1. Histopathology: The choroid and the retina are separated from the lesion, and there are significant edema. The tissue thickening can reach 5 times of the thickness of the normal tissue. There is tissue necrosis in the choroid, optic ganglion cell layer and nerve fiber layer, and in the outer layer of the retina. The outer membrane has bleeding and organizing granuloma.

2. In the early stage of fundus fluorescein angiography, the lesions in the arterial phase showed weak fluorescence, which was due to tissue edema obscuration, or the choroidal capillaries were slowly filled or not filled, but the marginal part of weak fluorescence showed strong fluorescence, and the late stage of the angiography Tissue staining, strong fluorescence, optic disc vasodilation and fluorescence leakage, retinal vein filling, thickening of the wall, and leakage, angiography in the lesion area, choroidal capillaries and RPE disappeared under the retina There is scar tissue occlusion, irregular fluorescent dark areas appear, but the choroidal large vessels and surrounding choroidal capillaries develop normally, due to the diffusion from normal choroidal capillaries near the edge to the scar area, late imaging, tissue staining of the lesion area , showing uniform and strong fluorescence.

3. Indocyanine green angiography showed obvious persistent weak fluorescence in the acute phase of the disease, and the late lesions had sharp and clear edges.

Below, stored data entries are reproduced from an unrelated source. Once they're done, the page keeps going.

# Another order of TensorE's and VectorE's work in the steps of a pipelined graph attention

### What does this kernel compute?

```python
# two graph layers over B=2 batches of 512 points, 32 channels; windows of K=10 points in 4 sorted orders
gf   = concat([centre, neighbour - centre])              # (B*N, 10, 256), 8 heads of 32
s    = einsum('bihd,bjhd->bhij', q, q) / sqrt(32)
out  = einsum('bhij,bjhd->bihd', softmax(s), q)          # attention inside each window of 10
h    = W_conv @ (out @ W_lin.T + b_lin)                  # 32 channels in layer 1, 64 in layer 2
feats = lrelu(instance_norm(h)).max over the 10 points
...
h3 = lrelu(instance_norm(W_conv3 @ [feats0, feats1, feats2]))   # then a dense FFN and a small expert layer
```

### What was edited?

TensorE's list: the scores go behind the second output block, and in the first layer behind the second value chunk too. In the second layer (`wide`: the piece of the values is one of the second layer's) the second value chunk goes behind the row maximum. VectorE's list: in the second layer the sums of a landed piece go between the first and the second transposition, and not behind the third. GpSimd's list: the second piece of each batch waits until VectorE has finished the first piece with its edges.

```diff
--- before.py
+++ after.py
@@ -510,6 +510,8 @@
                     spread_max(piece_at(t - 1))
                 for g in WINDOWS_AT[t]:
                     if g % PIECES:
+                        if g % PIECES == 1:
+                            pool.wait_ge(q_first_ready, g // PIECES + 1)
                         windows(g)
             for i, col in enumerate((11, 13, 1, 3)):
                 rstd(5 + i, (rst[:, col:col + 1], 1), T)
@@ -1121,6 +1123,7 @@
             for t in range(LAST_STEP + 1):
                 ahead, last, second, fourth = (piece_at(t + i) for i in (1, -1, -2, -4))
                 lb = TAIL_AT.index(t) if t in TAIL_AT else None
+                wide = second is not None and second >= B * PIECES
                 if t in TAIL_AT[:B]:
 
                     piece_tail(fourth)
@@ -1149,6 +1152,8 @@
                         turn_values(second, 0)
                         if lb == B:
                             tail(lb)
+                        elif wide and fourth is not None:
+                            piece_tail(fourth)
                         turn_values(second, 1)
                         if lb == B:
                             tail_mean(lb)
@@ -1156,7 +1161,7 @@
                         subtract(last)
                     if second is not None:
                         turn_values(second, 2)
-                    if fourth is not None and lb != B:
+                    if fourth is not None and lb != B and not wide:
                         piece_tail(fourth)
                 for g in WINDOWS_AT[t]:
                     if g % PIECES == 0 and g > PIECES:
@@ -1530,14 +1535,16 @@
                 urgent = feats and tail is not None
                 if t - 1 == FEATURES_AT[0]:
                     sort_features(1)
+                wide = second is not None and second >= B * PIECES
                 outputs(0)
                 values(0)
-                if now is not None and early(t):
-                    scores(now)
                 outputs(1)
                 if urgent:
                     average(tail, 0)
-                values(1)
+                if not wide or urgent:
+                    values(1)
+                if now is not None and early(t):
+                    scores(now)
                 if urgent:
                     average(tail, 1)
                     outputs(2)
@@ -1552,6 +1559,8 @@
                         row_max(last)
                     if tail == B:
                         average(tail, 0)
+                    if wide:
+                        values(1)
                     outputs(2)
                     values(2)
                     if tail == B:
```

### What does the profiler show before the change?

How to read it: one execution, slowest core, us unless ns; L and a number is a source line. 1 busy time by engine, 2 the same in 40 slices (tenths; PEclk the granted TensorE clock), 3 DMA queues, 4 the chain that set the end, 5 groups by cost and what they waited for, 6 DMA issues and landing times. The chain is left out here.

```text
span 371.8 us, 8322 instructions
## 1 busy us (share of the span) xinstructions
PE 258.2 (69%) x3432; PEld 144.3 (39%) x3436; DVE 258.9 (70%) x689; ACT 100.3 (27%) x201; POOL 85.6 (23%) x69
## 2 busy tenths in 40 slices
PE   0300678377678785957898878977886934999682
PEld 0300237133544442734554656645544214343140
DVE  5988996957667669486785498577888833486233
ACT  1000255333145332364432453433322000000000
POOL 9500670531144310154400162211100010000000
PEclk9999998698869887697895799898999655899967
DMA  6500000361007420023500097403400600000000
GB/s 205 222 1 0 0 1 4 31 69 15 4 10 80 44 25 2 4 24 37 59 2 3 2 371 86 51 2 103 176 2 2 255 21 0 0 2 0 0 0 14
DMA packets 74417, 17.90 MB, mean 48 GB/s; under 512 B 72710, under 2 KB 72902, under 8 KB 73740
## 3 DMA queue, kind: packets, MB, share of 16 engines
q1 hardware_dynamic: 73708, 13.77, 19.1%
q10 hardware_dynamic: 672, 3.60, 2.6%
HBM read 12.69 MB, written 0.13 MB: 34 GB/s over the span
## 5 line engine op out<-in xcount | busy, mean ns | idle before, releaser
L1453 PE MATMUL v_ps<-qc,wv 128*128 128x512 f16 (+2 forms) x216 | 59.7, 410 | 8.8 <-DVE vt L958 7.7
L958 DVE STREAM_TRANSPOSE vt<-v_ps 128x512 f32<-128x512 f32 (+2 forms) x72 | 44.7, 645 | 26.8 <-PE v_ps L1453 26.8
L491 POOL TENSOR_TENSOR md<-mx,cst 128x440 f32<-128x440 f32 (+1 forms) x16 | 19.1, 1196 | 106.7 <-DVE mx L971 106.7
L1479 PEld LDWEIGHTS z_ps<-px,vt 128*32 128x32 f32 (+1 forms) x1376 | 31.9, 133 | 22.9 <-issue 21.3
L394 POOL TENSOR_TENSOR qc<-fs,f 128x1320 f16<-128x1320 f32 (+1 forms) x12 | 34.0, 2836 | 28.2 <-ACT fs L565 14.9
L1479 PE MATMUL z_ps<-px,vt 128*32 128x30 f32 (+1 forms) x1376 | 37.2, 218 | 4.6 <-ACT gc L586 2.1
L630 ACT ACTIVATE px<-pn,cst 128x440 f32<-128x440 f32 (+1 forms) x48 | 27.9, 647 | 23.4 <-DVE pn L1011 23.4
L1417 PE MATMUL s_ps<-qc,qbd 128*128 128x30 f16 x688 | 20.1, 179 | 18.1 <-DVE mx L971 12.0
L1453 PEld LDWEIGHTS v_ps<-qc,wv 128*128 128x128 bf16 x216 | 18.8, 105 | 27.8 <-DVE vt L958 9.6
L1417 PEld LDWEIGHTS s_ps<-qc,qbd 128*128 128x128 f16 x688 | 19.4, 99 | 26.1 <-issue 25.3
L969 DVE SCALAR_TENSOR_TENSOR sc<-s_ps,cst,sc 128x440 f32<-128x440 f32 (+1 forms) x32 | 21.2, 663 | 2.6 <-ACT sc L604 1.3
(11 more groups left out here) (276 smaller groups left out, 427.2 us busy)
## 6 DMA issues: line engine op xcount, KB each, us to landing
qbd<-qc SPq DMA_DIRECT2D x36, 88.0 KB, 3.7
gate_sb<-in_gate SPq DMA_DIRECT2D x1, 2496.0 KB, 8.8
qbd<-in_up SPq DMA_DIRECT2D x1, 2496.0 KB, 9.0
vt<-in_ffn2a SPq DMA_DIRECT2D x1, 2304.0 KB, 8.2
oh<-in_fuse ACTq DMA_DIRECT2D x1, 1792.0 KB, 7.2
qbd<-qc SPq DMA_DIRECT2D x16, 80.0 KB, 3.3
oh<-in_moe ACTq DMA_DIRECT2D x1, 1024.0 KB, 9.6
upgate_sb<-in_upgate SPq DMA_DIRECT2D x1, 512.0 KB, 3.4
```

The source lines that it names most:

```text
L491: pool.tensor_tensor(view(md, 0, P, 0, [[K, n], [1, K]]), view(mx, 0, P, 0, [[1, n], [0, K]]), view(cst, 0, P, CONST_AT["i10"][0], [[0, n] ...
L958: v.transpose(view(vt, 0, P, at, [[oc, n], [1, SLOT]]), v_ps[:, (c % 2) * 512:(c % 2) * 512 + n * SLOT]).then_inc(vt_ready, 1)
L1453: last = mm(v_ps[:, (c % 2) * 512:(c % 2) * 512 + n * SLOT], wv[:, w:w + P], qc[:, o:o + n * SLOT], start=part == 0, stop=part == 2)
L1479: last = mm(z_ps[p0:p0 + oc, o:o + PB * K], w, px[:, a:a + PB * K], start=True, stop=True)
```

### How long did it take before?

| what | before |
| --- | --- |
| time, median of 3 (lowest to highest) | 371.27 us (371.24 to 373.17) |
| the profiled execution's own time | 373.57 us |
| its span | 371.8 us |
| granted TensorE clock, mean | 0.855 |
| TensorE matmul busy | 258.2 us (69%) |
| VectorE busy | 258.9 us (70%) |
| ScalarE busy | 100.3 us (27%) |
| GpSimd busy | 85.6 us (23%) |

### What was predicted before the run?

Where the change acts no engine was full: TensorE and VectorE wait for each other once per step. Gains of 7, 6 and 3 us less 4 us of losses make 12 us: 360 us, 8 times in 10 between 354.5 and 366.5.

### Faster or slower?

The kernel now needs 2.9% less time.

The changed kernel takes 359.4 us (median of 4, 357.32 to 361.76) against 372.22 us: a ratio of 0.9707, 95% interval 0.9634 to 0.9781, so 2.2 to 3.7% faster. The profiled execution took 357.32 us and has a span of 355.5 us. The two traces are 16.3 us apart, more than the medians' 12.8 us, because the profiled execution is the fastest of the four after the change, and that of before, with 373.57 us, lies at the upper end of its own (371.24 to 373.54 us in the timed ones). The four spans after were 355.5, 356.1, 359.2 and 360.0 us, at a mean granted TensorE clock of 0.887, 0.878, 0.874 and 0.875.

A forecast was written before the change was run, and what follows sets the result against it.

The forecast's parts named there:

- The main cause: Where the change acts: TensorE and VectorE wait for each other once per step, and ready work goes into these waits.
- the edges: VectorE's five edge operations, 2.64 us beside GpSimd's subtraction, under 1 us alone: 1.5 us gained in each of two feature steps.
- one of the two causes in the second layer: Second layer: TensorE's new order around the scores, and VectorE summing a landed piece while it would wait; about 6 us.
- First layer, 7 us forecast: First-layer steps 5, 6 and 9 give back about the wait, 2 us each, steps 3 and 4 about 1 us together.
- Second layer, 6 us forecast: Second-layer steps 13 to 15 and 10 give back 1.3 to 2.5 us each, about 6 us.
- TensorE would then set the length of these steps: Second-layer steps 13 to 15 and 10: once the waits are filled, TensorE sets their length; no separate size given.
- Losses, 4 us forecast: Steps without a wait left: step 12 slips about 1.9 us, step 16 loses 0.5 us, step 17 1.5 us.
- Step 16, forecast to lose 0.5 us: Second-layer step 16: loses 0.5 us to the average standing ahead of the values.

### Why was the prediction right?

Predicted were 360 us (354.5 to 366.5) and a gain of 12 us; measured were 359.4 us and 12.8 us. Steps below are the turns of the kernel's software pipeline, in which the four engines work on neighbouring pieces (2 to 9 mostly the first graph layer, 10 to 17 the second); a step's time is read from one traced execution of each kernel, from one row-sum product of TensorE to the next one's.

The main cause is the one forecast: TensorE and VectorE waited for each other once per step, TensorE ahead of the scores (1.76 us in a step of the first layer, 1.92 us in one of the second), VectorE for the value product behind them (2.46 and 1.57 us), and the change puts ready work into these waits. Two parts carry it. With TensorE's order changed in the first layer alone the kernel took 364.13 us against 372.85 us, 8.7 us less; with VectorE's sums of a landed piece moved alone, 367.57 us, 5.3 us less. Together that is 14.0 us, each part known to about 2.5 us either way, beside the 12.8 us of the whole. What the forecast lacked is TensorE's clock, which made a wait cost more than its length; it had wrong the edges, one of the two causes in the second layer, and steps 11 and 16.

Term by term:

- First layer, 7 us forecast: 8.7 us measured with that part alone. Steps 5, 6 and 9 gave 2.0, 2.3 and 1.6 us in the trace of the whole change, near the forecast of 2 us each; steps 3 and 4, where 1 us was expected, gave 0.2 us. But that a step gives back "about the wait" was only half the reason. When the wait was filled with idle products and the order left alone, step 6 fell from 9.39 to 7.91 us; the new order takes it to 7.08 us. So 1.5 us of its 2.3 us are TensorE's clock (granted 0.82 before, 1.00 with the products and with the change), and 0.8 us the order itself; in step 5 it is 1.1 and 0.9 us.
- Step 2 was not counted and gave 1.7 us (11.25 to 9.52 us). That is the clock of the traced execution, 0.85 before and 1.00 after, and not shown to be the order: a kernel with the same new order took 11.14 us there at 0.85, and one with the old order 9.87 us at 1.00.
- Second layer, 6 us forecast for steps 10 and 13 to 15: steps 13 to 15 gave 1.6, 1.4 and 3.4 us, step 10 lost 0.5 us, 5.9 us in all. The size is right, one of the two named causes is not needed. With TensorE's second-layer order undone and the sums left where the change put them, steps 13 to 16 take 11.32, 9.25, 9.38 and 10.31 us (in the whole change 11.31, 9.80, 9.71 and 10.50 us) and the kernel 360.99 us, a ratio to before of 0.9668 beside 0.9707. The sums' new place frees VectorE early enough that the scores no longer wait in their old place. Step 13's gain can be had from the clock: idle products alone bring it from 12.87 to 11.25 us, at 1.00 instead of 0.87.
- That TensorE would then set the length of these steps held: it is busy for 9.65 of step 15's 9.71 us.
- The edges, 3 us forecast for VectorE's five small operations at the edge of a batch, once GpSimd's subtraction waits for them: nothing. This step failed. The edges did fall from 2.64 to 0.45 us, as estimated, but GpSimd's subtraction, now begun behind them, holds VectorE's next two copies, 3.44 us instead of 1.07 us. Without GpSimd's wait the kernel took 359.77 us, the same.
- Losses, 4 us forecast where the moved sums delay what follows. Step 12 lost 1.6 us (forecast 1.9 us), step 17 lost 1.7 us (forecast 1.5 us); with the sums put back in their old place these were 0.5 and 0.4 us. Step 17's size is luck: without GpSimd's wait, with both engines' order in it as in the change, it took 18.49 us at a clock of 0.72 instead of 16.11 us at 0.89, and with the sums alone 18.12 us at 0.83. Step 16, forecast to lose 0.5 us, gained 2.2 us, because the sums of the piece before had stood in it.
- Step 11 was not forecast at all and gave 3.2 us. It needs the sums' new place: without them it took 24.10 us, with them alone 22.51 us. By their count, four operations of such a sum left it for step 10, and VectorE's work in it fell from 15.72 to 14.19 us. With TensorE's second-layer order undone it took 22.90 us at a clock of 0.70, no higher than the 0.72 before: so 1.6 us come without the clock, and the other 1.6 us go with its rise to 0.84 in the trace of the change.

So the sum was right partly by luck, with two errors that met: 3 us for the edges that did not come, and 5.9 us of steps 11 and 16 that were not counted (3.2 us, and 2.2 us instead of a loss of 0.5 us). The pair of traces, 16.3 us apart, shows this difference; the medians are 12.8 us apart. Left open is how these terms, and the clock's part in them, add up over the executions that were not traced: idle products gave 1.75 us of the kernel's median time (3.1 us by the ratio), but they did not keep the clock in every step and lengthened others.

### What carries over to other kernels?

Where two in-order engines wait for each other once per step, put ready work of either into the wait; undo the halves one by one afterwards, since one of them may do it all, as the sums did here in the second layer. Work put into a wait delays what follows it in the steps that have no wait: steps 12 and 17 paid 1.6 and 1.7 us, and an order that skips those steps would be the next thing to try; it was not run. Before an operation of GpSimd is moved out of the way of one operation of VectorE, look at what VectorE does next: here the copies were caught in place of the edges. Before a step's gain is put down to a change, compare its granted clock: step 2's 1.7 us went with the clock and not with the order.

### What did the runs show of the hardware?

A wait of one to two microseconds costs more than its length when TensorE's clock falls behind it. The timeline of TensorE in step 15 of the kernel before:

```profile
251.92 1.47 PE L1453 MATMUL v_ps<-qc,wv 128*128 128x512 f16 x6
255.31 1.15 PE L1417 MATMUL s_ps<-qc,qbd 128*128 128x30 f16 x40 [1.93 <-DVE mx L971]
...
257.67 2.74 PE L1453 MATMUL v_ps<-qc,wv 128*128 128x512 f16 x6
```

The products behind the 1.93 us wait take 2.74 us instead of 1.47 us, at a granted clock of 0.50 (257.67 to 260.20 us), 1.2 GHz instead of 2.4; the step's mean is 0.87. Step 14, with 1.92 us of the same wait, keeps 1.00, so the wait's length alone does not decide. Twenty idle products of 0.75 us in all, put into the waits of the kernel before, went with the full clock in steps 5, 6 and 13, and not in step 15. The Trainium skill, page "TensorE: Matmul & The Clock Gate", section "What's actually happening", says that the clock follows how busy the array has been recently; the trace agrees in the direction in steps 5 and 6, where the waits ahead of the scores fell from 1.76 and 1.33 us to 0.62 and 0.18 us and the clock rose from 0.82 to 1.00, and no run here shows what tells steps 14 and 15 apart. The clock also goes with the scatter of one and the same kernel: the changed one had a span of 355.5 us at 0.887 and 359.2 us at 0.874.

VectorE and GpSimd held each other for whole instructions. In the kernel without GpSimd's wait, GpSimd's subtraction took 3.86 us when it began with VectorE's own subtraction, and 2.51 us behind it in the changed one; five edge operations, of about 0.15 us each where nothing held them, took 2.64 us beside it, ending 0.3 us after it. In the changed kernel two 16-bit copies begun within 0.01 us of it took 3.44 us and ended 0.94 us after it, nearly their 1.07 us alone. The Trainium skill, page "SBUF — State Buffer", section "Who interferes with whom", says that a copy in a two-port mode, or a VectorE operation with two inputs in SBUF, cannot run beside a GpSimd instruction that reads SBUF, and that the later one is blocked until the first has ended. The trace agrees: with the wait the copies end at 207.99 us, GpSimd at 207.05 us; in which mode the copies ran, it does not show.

In some cases, focal strong fluorescence areas were observed outside the active inflammation area. In the subacute phase, the choroid is large, the middle blood vessels are visible in the lesion, the choroidal capillaries and the smaller choroidal vessels are delayed or unperfused, and the general staining and strong fluorescence in the lesion area are seen in the late stage. Due to the onset of old RPE and choroidal capillary atrophy after inflammation, angiography in the early filling phase showed delayed or no filling of the choroidal filling. With the loss of RPE and choroidal choroid, weak fluorescence was observed (Fig. 3), when choroidal neoplasia was present. When the blood vessels are seen, strong fluorescence of the new blood vessels is visible.

Diagnosis

Diagnosis and diagnosis of choroidal atrophy

The diagnosis is mainly based on the fundus manifestation and fundus fluorescein angiography. The early lesions are weakly fluorescent, the edges are strongly fluorescent, and the lesions are irregularly distributed in a map.

The disease should be differentiated from multiple posterior squamous pigment epithelial lesions, acute pigment epithelium, retinal choroiditis, age-related macular degeneration, and choroidal atrophy around the optic disc.